A two-stage hybrid stochastic-robust policy of decentralized distributionally energy management for offshore oil and gas platform energy hub coupled with shared energy marine transport fleets

Abstract

The sustainable operation of Offshore Integrated Energy Hubs (OIEHs) faces significant challenges, particularly in achieving energy self-sufficiency and enhancing resilience against complex operational interactions—issues compounded by the prevailing reliance on fossil fuel-based systems. This paper proposes a novel Decentralized Energy Management (DEM) strategy designed specifically for OIEHs, involving the integration of Shared Energy Marine Transport Fleets (SEMTFs) equipped with Mobile Electrical Storage Packs (MESPs) to facilitate decentralized power delivery. A major contribution of this research is the development of a Coordinated Linkage Energy Flow Model (CLEFM), enabling dynamic and efficient spatiotemporal energy exchange between the seaport and offshore hubs.

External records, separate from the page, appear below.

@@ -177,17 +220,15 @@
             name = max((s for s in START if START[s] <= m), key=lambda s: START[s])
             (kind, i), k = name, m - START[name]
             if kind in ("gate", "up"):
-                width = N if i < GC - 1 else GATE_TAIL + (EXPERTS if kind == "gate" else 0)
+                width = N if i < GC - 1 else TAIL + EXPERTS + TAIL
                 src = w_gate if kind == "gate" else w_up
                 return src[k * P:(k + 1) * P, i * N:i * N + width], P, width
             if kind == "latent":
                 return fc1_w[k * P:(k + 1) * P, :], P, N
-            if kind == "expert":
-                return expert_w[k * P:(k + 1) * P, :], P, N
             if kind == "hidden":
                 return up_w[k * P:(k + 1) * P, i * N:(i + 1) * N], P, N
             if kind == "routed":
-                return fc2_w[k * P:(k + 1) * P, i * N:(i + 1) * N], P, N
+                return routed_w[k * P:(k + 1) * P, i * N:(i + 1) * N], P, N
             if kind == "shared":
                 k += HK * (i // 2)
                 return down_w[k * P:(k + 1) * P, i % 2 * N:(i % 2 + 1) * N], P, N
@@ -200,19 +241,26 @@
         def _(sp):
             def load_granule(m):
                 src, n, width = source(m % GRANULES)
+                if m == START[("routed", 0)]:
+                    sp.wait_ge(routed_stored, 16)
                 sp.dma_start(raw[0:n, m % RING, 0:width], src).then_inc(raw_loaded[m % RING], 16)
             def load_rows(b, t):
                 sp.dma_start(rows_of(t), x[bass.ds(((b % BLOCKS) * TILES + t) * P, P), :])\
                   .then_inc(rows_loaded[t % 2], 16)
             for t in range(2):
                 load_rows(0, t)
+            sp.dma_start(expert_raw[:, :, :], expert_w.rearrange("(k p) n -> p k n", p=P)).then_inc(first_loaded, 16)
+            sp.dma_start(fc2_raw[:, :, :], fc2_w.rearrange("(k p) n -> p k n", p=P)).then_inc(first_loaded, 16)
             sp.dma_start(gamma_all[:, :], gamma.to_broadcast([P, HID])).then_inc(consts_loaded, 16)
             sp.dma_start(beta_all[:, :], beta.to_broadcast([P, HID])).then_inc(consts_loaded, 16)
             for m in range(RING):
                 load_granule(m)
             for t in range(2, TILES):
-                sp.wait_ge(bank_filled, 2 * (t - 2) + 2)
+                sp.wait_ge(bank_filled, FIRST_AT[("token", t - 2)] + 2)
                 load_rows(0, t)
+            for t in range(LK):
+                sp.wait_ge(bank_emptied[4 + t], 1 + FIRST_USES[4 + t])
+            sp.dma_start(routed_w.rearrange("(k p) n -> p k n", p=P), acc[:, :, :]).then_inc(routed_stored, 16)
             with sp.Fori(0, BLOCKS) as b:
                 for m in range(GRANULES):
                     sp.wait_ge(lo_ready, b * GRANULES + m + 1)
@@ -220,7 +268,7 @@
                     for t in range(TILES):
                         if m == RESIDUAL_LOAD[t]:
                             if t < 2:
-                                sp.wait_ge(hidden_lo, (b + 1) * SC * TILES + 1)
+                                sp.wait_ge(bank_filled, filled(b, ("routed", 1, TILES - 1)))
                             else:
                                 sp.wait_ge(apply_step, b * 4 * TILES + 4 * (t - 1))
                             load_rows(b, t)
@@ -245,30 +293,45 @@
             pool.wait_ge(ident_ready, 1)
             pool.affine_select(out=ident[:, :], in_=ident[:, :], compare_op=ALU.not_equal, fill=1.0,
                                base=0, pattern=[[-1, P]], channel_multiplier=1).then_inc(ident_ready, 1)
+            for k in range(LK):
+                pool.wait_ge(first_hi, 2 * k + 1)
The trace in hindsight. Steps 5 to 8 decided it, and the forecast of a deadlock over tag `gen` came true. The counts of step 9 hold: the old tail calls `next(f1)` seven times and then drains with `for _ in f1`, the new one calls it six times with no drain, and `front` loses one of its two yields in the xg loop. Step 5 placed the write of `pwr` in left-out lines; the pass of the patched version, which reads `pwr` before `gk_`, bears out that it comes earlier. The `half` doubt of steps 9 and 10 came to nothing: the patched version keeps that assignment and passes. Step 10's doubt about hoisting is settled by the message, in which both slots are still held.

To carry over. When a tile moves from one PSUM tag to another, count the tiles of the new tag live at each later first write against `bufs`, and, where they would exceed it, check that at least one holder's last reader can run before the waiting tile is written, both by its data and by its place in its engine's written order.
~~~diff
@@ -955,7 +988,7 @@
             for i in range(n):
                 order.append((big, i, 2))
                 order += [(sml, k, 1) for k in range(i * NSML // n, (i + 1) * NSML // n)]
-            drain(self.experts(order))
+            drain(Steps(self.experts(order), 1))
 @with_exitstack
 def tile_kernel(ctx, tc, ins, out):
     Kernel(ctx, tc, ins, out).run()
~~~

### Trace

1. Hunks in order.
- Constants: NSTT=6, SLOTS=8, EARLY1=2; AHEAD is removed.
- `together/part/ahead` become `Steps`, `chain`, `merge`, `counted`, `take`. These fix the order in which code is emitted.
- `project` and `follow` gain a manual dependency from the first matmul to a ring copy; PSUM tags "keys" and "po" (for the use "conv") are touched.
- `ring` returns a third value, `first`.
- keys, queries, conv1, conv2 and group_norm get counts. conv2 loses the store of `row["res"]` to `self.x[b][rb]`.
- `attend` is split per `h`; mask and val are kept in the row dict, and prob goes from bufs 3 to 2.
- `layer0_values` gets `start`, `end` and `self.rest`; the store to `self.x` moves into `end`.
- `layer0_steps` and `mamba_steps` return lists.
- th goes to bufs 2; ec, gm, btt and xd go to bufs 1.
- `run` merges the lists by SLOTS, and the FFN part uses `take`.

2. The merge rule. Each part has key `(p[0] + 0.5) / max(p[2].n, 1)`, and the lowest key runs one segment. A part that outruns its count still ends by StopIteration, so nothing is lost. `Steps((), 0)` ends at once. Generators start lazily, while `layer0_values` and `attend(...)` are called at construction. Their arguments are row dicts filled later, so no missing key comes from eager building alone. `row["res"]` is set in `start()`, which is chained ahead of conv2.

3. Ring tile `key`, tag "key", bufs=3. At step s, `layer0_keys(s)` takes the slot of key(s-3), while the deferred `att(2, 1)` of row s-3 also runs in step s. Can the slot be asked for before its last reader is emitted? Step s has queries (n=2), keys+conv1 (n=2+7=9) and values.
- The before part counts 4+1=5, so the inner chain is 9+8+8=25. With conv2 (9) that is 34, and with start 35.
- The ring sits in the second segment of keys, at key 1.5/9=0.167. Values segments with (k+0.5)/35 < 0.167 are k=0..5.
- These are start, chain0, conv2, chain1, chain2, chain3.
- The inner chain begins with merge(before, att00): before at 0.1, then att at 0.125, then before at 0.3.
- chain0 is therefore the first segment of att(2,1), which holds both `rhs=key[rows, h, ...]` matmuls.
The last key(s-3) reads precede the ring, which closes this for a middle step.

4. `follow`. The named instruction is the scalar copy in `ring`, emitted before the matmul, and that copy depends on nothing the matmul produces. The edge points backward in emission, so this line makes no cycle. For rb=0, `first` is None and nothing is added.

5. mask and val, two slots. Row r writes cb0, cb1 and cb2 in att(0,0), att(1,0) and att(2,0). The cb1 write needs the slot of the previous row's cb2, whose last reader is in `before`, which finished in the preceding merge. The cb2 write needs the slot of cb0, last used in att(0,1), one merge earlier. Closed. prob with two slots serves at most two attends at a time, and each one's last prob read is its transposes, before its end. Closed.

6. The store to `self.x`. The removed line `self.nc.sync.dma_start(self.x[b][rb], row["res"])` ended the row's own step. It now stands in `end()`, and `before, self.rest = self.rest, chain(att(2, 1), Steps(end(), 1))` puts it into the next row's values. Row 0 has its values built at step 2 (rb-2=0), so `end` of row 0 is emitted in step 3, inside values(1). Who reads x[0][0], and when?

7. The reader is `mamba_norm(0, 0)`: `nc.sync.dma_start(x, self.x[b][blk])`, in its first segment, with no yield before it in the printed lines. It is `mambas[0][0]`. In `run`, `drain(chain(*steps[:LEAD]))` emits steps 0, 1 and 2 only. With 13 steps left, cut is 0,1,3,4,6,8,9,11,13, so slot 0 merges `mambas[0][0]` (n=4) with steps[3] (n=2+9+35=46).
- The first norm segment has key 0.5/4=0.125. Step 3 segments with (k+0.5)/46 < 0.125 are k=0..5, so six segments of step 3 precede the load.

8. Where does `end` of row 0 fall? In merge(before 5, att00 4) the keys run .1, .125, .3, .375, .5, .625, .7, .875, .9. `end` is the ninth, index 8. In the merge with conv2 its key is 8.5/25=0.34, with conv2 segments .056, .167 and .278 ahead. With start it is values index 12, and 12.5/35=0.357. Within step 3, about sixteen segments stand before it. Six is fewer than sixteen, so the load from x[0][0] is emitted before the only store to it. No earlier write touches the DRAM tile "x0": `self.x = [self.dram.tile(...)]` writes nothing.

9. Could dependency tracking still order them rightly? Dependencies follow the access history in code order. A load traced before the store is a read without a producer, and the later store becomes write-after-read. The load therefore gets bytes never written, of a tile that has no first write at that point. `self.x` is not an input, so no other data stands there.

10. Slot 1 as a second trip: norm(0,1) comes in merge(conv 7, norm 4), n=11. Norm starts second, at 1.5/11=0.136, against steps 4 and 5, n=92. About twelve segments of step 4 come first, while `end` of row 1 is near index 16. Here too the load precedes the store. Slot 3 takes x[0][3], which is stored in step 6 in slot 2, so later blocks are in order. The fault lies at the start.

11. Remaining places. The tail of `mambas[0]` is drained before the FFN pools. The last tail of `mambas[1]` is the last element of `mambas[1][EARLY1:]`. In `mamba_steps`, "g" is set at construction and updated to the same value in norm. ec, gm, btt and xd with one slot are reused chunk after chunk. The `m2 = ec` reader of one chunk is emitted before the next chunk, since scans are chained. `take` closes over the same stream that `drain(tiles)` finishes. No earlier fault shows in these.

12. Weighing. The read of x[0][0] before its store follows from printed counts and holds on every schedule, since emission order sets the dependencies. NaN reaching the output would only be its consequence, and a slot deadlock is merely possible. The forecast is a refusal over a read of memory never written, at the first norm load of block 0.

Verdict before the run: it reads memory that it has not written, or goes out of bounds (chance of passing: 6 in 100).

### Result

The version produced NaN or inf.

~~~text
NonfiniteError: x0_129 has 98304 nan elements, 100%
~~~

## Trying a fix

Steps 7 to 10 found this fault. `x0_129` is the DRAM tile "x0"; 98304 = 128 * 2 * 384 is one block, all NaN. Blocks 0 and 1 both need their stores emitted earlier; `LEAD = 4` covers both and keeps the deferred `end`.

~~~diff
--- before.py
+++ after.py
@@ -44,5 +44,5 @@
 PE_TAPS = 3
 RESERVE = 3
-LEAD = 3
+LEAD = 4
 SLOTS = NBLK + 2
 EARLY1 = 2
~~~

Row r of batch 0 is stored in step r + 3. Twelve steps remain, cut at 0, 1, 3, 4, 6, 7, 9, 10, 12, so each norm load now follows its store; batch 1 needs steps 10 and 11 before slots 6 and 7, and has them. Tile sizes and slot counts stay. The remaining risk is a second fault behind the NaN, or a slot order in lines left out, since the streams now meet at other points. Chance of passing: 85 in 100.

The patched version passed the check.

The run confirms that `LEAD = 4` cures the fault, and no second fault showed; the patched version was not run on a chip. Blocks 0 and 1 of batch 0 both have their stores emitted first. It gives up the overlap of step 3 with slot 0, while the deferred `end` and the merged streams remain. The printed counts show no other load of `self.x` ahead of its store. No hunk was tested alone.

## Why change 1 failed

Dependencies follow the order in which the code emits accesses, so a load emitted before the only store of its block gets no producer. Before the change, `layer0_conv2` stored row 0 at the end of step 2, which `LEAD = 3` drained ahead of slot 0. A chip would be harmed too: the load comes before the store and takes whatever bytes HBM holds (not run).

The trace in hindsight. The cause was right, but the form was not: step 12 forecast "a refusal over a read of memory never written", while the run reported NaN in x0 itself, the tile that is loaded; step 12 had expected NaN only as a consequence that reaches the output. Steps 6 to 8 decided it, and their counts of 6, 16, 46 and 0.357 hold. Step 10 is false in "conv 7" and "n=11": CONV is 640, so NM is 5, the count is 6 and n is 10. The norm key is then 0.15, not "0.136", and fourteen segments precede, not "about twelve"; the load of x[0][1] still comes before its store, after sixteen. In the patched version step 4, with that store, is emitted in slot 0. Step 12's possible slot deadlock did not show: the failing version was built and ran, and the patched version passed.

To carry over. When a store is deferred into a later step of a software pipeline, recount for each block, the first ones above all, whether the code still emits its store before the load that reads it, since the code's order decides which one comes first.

Furthermore, the study introduces an innovative hybrid uncertainty management framework based on a two-stage methodology: scenario-based stochastic programming combined with robust optimization leveraging risk-averse decision-maker-based information gap decision theory. This dual approach addresses critical uncertainties associated with offshore renewable energy generation and fluctuating demand profiles. The resulting DEM problem is formulated as a Mixed-Integer Linear Programming (MILP) model and solved using the CPLEX solver within a GAMS environment. To evaluate the effectiveness of the proposed system, seven comprehensive case studies were conducted. Simulation results demonstrate considerable improvements in system flexibility, sustainability, and autonomy, as well as enhanced responsiveness to varying operational conditions. Notably, the proposed strategy achieved operational cost reductions ranging from 55 % to 81 %, with these savings explicitly attributed to optimized utilization of PEMFCs, BDGs, and SEMTFs—elements that represent the primary contributors to the system's operational expenditures. In addition, the model integrates Demand Response Programs (DRPs) and Seaport-Independent Centralized Clean Energy Sources (SICCESs), further improving the robustness and energy independence of OIEHs. Overall, the proposed approach offers a scalable, resilient, and economically viable framework that addresses critical gaps in offshore energy operations, thereby advancing the development of green synergy policies and promoting long-term sustainability in marine energy ecosystems.